A Tree Born Crooked by Steph Post: Gritty, Earthy and Realistic



Most people born in small towns like Crystal Springs figure it out before they get out of school that they are going to die there, too, unless they run away like James tried to do. Living around people who knew way too much about him and always had, people seem like candidates for the next Jerry Springer Show. But the small town ways he was born into were still with him no matter how far he ran away.
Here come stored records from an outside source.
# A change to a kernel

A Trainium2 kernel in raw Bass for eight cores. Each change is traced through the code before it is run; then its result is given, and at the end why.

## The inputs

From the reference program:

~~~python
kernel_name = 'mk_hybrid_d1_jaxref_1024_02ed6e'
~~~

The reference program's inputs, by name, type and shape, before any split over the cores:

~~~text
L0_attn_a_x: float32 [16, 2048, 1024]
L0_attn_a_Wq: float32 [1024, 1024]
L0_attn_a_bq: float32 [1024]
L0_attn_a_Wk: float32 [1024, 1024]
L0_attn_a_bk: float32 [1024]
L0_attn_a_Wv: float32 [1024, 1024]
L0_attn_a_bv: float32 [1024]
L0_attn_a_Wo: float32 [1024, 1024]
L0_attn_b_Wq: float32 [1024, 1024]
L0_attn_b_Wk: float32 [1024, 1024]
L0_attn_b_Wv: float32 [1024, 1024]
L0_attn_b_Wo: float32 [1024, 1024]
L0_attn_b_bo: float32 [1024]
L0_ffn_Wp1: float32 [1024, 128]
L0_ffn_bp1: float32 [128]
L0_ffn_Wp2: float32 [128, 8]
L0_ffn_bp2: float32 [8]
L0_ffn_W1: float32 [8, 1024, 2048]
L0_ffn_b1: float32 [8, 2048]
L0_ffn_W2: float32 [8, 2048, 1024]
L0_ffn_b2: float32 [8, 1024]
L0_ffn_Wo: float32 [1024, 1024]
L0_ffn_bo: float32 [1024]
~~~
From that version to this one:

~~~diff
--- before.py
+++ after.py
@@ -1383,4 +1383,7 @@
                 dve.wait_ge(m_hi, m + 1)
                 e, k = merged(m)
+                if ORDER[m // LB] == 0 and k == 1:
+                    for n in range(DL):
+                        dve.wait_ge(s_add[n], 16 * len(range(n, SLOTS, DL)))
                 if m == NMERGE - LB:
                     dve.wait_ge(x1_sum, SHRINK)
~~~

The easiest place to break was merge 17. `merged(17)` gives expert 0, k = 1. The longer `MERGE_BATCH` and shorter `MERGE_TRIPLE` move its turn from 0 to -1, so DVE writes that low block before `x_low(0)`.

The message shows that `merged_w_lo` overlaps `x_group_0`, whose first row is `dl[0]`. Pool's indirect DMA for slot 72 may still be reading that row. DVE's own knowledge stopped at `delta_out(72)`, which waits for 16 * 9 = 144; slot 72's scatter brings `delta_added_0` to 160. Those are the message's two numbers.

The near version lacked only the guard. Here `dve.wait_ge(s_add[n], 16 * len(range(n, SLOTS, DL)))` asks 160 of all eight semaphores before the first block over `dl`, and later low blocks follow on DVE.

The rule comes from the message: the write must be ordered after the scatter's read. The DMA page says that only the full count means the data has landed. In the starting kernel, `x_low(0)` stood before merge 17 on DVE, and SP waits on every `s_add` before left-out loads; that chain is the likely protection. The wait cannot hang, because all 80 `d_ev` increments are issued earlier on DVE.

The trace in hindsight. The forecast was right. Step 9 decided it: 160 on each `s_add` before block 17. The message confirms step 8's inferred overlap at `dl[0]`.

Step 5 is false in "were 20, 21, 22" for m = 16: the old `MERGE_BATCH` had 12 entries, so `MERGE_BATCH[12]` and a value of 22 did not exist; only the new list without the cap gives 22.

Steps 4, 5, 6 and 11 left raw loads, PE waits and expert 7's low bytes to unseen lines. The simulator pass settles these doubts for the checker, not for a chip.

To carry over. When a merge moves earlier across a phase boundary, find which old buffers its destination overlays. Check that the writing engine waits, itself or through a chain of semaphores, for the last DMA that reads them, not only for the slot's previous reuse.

James went away to pursue his dream of becoming a pilot. With a little less than a thousand bucks his dad dug up that was buried in the yard in an old mason to see him on his way, he set out. But his dreams really pan out. He fell in with the same kind of people he was running away from, ending up on the wrong side of the law. When he saw people around him dying or going away to prison, he tried running away from that, too. Working on cars instead of stealing them was okay for just getting by.



Then, he receives a post card from his mother telling him his father died and he needs to come home. Despite the years away, Crystal Springs hasn’t changed much. Small towns never do. People he went to school with remain trapped in their circumstances, not knowing anything better and settled in a sort of pathetic routine. Although he doesn’t want to stay in his hometown any more than he did the day he left it, he gets drawn into a real mess involving his younger brother, Rabbit, a cousin, Delmore and Waylon, a bar owner and father of a girl named Marlena who remembers James but he barely recalls her. But the better he gets to know her the more he thinks that she might have been a reason for him never to have run away.



Steph Post author’s voice particularly well suited to the Country Noir genre of A Tree Born Crooked. Her descriptions of modern-day, small-town, southern life is both accurate and as far from an idyllic Norman Rockwell depiction of rural America as imaginable. In the harsh light of the bright Florida sun and the darkest nights a few miles from nowhere we learn what the people of Crystal Springs are really like. Transported in a beat-up, rusted, 70’s vintage pick-up with faded baby blue paint, we are taken to a place most outsiders just pass by as they head down the Interstate for something better to do and a bigger city to do it.

What makes Post’s novel interesting is something akin to why we as humans stand transfixed watching a train wreck in progress, or perhaps why we listen to gossip even though we might never think we spread such vile speculations about the people we know. This inspection of the human condition is a microcosm of our world. In some way we all may relate to a way of life that we might otherwise overlook or just pretend it doesn’t exist.


Steph Post is a highly skilled storyteller who has fashioned a fictional setting for her book that you’ll swear is some place you’ve driven through on your way to somewhere better. Her characters are as real as that aunt and uncle that everyone else in the family would prefer to ignore, or that family who lives in the trailer park, the ones with relatives in prison and those who aren’t seem to always be up to no good.

A Tree Born Crooked will be available in the Fall of 2014. Make sure it's on your 'to be read' list.